- Hitrino Location of Hitrino
- Coordinates: 43°25′34″N 26°55′03″E﻿ / ﻿43.4260°N 26.9174°E
- Country: Bulgaria
- Provinces (Oblast): Shumen

Government
- • Mayor: Nuridin Ismail (PP-DB)
- Elevation: 273 m (896 ft)

Population (2021)
- • Total: 5,654
- Time zone: UTC+2 (EET)
- • Summer (DST): UTC+3 (EEST)
- Postal Code: 9780
- Area code: 05341

= Hitrino =

Hitrino (Хитрино, /bg/) is a village in northeastern Bulgaria, part of Shumen Province. It is the administrative centre of the homonymous Hitrino Municipality, which lies in the northwestern part of the province.

Hitrino is located in the northeastern Ludogorie region, equally outlying from the Black Sea and the Danube, 20 kilometres from the provincial capital of Shumen. The village has a railway station on the Varna-Rousse line and lies on the main road between Silistra and Shumen.

== History ==
The name of the village up until 1934 is Шейтанджик ( Sheitandjik ).

Hitrino was almost entirely populated by local Turkish people as a big part of it emigrated to Turkey during the so-called Revival Process.

"Ludogorie" was founded in Hitrino in 1949.

On 23 January 1955 the machine-tractor station in Hitrino is opened.

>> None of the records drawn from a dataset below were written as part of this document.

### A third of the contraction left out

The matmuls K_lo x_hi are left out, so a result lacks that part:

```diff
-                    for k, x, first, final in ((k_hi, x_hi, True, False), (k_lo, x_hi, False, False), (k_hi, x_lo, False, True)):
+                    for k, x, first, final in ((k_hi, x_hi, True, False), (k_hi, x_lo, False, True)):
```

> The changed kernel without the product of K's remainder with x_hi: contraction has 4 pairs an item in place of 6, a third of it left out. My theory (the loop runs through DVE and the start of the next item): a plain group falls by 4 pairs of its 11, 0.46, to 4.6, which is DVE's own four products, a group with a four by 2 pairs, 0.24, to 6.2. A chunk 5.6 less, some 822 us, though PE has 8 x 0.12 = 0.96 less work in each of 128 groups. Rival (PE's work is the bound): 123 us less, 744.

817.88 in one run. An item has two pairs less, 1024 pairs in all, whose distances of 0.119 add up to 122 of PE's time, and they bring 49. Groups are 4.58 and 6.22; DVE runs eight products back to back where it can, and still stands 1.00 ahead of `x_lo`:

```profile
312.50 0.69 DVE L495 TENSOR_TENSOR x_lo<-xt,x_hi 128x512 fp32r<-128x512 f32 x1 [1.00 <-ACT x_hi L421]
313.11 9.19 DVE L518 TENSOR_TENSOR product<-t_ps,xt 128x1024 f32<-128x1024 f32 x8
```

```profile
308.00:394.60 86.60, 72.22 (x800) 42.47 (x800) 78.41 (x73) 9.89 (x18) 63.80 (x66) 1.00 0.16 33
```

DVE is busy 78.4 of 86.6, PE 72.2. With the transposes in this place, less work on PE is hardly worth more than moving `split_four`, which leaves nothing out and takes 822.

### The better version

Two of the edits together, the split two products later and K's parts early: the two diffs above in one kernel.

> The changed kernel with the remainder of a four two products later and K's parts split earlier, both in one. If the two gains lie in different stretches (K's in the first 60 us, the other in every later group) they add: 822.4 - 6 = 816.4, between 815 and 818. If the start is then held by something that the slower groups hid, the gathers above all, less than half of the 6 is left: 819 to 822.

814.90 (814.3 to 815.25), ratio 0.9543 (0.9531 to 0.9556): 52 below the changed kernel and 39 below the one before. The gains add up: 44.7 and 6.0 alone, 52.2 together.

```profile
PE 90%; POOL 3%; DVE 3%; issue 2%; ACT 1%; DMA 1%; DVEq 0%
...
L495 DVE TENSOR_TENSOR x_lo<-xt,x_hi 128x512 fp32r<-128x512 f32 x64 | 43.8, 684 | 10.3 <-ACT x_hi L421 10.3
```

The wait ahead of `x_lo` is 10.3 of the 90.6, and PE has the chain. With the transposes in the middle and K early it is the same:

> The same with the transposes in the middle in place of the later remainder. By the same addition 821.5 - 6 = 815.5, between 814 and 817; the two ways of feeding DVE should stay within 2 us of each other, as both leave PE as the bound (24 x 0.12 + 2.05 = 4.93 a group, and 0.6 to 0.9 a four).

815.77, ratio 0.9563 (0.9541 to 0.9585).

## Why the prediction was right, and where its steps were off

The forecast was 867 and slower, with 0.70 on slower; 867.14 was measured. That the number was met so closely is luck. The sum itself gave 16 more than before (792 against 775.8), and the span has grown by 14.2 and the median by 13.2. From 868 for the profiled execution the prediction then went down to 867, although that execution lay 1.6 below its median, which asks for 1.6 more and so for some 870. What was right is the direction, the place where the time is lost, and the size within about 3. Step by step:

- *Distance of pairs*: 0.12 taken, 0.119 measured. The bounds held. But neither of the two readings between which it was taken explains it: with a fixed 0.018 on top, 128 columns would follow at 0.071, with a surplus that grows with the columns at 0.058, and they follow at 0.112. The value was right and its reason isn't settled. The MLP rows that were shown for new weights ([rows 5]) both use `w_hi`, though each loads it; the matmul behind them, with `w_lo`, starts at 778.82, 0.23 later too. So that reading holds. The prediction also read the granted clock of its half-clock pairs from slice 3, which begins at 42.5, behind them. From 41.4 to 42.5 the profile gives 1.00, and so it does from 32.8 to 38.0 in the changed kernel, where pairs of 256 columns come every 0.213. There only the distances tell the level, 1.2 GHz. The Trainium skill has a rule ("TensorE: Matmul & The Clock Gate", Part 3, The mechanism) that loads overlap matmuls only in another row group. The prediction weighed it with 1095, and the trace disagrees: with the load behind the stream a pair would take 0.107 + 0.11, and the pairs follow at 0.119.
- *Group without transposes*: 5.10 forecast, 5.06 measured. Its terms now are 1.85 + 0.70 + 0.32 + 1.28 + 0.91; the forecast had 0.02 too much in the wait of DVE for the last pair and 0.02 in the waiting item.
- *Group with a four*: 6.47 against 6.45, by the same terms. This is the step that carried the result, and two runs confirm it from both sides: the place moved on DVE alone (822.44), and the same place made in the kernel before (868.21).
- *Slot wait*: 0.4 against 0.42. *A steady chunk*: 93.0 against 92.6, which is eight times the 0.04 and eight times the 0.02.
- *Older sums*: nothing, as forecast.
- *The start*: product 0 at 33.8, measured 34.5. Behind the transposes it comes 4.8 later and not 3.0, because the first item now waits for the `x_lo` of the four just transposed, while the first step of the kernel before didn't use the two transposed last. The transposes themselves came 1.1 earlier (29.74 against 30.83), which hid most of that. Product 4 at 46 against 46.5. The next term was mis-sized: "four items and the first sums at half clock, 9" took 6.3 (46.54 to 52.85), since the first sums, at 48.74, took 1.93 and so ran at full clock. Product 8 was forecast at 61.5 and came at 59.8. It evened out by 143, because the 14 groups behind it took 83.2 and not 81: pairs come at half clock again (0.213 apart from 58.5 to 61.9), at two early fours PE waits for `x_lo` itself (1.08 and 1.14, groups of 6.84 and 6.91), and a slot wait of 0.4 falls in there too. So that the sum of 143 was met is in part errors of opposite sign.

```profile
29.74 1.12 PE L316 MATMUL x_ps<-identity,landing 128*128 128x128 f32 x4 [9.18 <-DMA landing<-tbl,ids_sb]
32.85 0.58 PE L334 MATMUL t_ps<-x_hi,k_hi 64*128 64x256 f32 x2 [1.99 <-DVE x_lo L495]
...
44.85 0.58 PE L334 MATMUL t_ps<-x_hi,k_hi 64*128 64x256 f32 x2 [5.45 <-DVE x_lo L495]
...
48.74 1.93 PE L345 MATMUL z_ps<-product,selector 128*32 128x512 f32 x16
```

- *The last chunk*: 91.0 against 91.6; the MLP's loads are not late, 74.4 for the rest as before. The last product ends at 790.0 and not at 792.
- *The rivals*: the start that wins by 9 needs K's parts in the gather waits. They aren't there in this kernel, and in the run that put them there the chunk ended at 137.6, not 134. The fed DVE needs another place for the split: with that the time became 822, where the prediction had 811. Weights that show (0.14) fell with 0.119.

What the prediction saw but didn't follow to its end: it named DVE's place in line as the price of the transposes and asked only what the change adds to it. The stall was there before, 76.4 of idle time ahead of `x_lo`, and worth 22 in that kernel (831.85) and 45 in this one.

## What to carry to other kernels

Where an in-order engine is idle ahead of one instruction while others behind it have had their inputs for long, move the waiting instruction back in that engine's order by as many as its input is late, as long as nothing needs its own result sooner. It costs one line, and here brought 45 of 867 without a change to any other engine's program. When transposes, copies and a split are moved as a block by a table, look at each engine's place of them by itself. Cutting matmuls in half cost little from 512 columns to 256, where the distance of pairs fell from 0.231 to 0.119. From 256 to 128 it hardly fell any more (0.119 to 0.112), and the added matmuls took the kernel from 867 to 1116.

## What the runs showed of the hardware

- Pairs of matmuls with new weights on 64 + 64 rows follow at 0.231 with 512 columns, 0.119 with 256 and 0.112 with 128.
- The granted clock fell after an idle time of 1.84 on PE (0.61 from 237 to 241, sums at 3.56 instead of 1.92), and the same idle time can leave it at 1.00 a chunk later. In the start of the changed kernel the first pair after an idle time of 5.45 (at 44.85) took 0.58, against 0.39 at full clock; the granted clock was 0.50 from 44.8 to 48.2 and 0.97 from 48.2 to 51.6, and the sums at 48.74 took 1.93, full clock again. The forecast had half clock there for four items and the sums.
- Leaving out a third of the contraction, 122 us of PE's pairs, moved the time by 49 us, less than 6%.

A Municipal pioneer home "Живко Гергански ( Jivko Gerganski )" was made near the railway station in the village. It includes 31 pioneer battalions.

==Municipality==

Hitrino municipality includes the following 21 places:

- Baykovo
- Bliznatsi
- Cherna
- Dlazhko
- Dobri Voynikovo
- Edinakovtsi
- Hitrino
- Iglika
- Kalino
- Kamenyak
- Razvigorovo
- Slivak
- Stanovets
- Studenitsa
- Tervel
- Timarevo
- Trem
- Varbak
- Visoka Polyana
- Zhivkovo
- Zvegor

==2016 train accident==

At 5:40 am local time (03:40 GMT), on 10 December 2016, 7 people were killed and 29 were injured following the explosion of a derailed tanker train. The train, which was carrying propane-butane and propylene, struck an electricity pylon, exploded and caught fire. The fire engulfed at least fifty buildings, one of which collapsed trapping some children. 20 buildings in Hitrino were destroyed.

An evacuation of the village was ordered as 150 firefighters fought the blaze; it was extinguished by midday. The injured were taken to hospitals in Shumen and Varna. Some of them sustained burns to 90% of their body.

Bulgarian Prime Minister Boyko Borisov, visited the village several hours after the blast.

== Honours ==
Hitrino Ridge in Antarctica is named after the village.